The code below can be found inside iterable.cpp file. References do not support iterations. In contrast, pointers do. We can use increment – ++ – and decrement – — – operators on them. By doing so we move the pointer by the number of bytes of the structure/primitive it points to.

In the example below we have created and a c-style array of size 3 and initialized it with some values. Next, we have created a pointer that points to the beginning of that array. The next block of code shows the iteration process which includes printing the value and incrementing the pointer variable. Such iteration is possible only for pointers and not for a reference type.

#include <iostream>

int main()
{
    constexpr int size{3};
    int arr[size] = {10, 20, 30};
    int *ptr = arr;

    for (int i{0}; i < size; i++)
    {
        std::cout << i << ": " << *ptr << std::endl;
        ptr++;
    }

    return 0;
}

Storing in contiguous memory space

Plain c++ reference cannot be stored in a contiguous memory space but the pointers can. The code from the example below can be found inside contiguous_memory_space.cpp file.

In the first lines, we initialize two integer helper variables that will be used inside the vectors. The vec1 variable can easily be created, there is no surprise here but in line 11 we get a compilation error while trying to store the reference. As we already know references might or might not occupy memory space and don’t have their own identity so the plain c++ reference cannot be stored that way.
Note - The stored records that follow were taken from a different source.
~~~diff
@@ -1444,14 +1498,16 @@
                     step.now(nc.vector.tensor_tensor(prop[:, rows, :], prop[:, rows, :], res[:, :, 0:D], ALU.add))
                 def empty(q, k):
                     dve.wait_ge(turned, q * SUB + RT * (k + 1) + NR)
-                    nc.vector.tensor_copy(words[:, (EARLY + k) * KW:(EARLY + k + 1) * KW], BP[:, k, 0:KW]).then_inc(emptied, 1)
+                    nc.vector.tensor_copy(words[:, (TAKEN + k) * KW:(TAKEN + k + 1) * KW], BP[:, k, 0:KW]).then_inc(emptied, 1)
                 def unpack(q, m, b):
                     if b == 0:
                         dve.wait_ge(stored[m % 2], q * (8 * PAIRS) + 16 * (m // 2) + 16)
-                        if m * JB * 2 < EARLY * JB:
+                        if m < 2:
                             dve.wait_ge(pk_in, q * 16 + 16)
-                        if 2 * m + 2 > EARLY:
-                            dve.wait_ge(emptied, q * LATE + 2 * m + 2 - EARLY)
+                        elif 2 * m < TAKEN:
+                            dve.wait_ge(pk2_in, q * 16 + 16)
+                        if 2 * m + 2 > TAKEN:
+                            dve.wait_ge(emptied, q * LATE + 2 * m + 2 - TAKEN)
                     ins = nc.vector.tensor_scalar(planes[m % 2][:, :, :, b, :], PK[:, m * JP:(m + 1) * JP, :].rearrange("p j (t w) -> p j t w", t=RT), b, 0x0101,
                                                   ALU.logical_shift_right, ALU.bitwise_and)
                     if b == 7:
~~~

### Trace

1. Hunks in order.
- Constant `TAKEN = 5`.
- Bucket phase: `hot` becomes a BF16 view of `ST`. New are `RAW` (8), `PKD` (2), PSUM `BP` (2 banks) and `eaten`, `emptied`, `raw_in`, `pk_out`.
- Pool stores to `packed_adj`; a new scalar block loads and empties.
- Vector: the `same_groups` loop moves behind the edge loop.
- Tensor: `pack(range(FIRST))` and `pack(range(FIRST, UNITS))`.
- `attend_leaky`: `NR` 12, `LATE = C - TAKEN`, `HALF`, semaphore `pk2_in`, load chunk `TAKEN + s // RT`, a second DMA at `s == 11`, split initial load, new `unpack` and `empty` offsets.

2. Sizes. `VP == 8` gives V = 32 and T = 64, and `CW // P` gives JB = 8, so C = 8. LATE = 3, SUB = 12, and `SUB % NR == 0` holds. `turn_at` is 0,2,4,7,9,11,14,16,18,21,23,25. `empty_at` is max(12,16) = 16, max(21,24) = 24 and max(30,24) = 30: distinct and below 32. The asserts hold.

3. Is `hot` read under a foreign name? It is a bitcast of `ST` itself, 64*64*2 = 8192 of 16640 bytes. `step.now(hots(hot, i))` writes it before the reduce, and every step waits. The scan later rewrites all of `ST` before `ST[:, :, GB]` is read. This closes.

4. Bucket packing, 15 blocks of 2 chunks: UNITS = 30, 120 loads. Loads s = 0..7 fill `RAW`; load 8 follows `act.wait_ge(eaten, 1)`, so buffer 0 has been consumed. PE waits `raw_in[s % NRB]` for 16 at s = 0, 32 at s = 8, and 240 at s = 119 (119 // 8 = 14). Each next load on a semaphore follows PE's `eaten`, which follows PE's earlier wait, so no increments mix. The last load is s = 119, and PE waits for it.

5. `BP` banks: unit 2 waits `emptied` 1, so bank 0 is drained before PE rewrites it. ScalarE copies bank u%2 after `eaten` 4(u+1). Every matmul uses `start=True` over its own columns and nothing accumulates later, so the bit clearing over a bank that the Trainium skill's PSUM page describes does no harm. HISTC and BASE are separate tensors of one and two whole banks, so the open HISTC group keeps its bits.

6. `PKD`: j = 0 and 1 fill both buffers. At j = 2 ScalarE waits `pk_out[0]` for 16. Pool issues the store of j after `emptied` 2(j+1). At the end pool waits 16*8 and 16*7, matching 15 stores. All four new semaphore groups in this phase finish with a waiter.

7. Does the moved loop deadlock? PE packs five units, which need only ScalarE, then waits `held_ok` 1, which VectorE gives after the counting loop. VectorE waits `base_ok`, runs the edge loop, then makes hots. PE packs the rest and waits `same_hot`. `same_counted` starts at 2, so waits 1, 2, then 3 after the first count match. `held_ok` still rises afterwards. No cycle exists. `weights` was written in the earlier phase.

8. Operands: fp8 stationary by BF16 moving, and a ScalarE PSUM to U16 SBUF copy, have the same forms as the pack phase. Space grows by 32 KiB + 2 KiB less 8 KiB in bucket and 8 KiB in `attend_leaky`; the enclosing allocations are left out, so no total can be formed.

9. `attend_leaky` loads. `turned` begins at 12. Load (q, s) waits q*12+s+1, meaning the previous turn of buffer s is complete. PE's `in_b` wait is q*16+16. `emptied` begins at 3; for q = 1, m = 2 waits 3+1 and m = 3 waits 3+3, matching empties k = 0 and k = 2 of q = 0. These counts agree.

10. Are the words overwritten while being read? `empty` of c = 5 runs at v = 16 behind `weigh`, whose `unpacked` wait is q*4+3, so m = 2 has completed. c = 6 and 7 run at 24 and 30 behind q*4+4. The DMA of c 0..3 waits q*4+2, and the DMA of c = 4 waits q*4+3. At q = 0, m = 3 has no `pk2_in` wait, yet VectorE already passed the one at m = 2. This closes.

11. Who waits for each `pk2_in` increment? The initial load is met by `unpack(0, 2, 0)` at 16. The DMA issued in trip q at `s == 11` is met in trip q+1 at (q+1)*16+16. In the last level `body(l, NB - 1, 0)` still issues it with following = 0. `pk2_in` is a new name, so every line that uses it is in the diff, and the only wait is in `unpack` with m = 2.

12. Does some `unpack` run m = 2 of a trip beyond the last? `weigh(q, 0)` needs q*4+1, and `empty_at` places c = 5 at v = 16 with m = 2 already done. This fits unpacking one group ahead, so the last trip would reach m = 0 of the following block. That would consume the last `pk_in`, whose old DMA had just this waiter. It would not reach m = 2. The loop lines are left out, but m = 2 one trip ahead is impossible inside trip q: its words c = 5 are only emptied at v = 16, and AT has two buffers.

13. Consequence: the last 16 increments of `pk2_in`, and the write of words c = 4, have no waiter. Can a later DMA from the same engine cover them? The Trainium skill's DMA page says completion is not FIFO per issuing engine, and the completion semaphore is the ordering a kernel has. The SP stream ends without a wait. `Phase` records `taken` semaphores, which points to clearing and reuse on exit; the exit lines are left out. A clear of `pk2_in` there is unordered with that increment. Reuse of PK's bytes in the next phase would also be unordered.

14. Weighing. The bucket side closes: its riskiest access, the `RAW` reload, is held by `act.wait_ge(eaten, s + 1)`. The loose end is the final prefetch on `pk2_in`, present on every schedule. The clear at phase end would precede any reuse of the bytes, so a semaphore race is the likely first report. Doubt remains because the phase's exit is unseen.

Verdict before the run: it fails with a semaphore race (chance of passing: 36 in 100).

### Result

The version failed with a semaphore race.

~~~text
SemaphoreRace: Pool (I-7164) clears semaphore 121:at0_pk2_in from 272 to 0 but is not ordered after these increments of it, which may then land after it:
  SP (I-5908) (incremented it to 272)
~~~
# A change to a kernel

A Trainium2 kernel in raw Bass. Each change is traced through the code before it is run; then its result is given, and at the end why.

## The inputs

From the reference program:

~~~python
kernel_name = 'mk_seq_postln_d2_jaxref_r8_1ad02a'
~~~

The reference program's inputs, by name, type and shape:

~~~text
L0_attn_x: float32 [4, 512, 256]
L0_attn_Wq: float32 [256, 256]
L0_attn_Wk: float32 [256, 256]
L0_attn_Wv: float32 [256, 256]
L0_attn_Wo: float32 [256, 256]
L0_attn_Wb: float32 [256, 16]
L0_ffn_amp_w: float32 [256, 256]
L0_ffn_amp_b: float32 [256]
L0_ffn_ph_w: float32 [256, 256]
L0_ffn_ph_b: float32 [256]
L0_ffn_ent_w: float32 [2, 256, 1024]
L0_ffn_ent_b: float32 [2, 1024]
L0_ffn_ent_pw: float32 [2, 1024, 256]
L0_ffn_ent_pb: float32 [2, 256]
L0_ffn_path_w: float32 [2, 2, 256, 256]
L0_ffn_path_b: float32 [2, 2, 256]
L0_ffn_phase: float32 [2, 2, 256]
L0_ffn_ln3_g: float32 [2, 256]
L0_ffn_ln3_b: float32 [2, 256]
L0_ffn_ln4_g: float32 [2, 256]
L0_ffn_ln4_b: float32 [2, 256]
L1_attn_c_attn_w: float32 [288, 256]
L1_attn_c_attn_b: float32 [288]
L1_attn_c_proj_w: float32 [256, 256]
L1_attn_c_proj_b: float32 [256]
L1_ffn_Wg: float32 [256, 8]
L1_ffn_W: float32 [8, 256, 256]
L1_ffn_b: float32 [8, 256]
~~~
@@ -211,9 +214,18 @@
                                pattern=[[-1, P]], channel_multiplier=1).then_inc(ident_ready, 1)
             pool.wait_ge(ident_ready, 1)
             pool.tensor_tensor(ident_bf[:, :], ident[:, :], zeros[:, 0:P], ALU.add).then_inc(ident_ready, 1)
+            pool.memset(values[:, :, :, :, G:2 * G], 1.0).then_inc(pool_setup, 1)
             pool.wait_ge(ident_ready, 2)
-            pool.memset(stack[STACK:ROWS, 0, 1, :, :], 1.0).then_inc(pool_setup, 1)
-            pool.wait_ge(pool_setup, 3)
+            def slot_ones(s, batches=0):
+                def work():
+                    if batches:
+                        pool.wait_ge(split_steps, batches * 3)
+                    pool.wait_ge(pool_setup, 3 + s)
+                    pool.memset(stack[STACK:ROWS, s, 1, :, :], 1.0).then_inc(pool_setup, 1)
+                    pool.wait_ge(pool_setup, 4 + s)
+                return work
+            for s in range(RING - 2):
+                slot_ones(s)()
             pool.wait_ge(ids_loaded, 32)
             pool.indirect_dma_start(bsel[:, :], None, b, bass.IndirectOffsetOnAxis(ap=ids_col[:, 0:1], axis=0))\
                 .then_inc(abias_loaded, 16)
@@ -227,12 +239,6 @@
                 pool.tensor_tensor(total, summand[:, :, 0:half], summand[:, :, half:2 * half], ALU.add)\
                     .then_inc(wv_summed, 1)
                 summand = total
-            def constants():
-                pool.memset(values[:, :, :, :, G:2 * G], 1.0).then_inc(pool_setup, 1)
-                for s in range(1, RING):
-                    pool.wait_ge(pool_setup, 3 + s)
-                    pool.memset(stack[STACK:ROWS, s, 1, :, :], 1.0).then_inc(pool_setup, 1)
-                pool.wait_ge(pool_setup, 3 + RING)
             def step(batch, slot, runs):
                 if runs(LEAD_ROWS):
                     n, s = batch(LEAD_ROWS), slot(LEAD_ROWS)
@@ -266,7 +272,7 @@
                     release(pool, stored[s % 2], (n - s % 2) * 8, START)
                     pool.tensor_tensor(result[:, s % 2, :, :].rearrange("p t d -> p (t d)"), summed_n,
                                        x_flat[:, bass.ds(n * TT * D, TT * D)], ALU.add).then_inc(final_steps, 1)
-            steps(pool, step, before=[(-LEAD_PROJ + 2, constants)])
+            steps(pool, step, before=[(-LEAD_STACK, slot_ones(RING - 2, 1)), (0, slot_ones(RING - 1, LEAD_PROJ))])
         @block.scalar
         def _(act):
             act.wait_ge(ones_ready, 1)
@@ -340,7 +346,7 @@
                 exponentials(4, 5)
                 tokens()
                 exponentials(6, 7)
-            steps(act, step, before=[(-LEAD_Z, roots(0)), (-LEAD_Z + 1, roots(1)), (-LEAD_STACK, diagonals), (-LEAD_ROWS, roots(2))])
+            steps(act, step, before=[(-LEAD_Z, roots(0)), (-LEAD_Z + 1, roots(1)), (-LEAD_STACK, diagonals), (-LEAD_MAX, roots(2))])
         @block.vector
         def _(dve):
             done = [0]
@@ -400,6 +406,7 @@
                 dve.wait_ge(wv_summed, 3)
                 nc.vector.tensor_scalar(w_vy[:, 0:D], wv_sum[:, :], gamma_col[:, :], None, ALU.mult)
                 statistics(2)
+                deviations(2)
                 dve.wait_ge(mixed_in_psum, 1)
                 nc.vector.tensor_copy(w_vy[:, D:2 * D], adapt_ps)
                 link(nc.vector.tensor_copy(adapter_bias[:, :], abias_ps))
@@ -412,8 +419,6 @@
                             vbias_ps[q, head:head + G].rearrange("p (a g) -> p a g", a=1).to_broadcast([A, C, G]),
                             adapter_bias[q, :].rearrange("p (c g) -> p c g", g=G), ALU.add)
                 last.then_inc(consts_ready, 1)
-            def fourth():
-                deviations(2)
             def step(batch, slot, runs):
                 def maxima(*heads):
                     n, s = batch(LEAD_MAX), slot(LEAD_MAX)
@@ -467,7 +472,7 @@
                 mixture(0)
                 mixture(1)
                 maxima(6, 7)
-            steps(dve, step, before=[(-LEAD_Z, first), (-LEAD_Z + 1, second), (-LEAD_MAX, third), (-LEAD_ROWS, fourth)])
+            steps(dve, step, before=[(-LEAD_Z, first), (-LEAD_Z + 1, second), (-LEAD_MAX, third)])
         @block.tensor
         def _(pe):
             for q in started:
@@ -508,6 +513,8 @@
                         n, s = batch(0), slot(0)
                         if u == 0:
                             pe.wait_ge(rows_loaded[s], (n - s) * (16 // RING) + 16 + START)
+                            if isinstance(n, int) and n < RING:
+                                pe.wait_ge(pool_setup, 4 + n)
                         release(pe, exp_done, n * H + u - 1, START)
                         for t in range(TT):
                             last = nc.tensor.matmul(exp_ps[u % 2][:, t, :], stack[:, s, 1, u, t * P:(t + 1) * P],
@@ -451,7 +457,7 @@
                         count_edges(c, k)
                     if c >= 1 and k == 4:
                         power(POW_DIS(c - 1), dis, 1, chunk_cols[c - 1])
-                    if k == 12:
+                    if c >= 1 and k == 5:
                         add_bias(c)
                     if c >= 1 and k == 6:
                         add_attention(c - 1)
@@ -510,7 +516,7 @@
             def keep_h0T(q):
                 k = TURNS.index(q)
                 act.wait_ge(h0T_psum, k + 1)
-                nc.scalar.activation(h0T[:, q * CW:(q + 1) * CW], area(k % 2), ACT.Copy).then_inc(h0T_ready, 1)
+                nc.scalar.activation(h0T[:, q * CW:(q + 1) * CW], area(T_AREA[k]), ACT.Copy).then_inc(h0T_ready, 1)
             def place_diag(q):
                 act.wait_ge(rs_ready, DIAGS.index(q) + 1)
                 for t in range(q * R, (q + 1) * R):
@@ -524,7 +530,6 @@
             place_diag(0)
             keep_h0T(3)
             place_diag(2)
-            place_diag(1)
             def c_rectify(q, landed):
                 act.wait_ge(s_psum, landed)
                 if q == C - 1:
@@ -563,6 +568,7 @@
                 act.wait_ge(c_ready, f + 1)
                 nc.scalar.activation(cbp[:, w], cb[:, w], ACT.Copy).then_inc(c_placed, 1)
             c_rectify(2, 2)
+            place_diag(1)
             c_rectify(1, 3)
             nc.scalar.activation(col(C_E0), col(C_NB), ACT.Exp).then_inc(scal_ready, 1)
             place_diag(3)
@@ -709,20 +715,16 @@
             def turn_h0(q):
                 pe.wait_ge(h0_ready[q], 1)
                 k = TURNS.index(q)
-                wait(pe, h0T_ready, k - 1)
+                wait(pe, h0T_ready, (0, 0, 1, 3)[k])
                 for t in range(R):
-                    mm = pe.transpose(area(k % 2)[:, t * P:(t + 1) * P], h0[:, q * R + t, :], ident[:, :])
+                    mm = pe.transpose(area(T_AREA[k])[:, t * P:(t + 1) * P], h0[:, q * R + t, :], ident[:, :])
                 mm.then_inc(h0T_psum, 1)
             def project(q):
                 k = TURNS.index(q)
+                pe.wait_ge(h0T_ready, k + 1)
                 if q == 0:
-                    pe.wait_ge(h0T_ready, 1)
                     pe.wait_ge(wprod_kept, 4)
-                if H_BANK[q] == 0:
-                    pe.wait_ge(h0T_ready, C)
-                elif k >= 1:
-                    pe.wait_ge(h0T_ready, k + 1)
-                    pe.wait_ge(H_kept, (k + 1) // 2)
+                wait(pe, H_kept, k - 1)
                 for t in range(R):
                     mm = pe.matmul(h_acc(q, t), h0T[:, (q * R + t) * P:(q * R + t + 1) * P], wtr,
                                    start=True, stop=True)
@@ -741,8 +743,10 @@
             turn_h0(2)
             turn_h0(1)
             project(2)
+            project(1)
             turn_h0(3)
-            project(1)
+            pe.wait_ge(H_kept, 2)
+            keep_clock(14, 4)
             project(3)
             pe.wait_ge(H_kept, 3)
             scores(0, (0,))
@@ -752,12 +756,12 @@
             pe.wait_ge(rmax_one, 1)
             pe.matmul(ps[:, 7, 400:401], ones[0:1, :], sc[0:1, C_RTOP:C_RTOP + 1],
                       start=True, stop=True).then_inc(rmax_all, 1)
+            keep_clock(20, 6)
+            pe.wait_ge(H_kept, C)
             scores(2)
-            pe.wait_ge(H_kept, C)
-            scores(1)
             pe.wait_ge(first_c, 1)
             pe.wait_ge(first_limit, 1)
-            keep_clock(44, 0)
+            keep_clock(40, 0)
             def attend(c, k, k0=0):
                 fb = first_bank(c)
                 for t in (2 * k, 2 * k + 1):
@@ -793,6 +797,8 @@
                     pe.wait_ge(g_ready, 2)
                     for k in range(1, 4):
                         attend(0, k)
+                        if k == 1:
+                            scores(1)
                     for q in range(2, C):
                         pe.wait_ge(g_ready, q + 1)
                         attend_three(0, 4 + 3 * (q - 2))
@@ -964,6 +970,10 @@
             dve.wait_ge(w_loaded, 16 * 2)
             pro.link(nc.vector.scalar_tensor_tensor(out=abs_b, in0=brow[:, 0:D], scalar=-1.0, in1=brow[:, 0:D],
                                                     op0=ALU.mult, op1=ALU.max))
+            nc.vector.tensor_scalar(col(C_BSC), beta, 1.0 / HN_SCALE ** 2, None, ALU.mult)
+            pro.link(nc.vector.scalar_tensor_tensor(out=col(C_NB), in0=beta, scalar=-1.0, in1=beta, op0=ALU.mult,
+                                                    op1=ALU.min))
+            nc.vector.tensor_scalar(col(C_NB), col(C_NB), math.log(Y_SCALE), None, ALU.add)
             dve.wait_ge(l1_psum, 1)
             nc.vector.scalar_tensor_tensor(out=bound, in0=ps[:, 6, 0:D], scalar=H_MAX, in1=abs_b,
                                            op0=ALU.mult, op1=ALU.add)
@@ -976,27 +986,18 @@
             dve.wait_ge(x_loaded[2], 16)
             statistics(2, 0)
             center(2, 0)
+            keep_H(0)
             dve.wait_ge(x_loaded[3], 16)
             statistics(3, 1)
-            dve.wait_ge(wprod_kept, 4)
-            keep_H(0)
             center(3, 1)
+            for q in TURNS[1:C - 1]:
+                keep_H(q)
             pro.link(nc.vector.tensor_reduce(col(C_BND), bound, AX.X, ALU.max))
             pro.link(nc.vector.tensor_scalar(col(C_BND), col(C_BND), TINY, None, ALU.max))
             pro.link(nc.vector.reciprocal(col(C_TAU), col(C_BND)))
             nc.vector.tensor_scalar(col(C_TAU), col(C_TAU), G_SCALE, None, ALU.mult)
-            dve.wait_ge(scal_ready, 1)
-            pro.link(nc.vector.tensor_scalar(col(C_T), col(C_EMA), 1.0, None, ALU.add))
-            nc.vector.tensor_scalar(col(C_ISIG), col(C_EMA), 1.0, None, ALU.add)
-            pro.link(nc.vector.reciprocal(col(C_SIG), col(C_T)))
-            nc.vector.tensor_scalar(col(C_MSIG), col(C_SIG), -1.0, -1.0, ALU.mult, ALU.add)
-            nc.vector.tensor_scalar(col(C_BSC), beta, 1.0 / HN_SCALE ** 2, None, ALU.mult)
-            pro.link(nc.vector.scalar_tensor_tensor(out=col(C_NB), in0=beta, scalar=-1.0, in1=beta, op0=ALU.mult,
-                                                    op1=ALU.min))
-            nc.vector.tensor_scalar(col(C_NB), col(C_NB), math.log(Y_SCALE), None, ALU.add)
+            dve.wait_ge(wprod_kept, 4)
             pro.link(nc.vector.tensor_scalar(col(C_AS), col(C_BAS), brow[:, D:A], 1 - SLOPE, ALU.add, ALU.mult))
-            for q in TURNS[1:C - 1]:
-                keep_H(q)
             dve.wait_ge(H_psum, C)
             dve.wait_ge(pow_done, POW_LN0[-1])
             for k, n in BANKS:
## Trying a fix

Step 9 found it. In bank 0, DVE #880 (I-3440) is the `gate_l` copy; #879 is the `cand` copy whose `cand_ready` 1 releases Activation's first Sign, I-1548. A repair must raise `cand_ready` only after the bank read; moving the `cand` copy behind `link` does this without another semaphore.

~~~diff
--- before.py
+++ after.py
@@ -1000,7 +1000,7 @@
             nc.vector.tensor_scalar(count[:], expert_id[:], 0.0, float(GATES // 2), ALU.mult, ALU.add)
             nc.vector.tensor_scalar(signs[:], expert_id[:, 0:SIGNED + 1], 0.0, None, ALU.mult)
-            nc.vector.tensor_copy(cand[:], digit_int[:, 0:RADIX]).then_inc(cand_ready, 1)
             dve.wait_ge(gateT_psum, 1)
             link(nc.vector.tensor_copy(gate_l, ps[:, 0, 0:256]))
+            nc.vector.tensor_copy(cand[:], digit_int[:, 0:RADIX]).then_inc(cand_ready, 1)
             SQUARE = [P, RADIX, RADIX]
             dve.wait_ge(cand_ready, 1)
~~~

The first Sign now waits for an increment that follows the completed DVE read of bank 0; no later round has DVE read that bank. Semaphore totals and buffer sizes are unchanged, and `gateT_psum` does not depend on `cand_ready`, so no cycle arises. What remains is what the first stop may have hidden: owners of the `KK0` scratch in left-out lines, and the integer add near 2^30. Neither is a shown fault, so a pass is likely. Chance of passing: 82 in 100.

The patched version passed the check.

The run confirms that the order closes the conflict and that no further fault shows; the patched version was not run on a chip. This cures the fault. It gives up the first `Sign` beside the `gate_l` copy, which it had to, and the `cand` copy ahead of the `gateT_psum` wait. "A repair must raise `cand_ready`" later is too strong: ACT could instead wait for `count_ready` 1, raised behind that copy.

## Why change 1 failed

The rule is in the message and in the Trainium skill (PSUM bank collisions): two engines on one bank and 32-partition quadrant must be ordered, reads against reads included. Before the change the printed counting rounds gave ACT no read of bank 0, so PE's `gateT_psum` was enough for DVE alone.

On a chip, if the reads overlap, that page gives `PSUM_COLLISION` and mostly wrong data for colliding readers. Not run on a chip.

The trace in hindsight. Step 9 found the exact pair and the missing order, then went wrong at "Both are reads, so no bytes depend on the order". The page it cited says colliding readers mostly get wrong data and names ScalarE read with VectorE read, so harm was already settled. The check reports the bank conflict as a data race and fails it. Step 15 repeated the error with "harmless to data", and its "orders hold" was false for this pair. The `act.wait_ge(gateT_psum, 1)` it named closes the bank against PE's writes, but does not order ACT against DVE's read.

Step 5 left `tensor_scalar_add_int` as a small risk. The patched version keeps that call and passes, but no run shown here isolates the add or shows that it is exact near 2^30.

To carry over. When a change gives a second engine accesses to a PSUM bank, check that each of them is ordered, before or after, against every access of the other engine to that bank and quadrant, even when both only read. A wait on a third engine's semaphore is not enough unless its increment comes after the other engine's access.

In order to store the reference inside the contiguous memory space we need to use a wrapper. C++ standard library provides such a utility inside functional header and that utility is std::reference_wrapper. [5] This utility has its limitations for instance we must provide the value in initialization as we need with standard references but it also provides the requirements demanded from vector container such as being copy constructible and assignable.

#include <iostream>
#include <vector>
#include <functional>

int main()
{
    int value1{1};
    int value2{2};

    std::vector<int *> vec1 = {&value1, &value2};
    // std::vector<int &> vec2 = {value1, value2}; // compilation error
    std::vector<std::reference_wrapper<int>> vec3 = {value1, value2};

    return 0;
}

Summary

This article covered the most crucial differences between the c++ reference and pointer data type variables. Such as lazy initialization, re-assignment, identity, direction levels, iterations, and contiguous memory space storage. Additionally, we have briefly described lvalue and rvalue references and the reference collapsing mechanism. As well we have shown a solution for storing the reference inside a contiguous memory space by std::reference_wrapper usage.

I think it is important to have good fundamental knowledge as all advanced topics use them to a greater extend. So now we have a good base to talk about more advanced topics.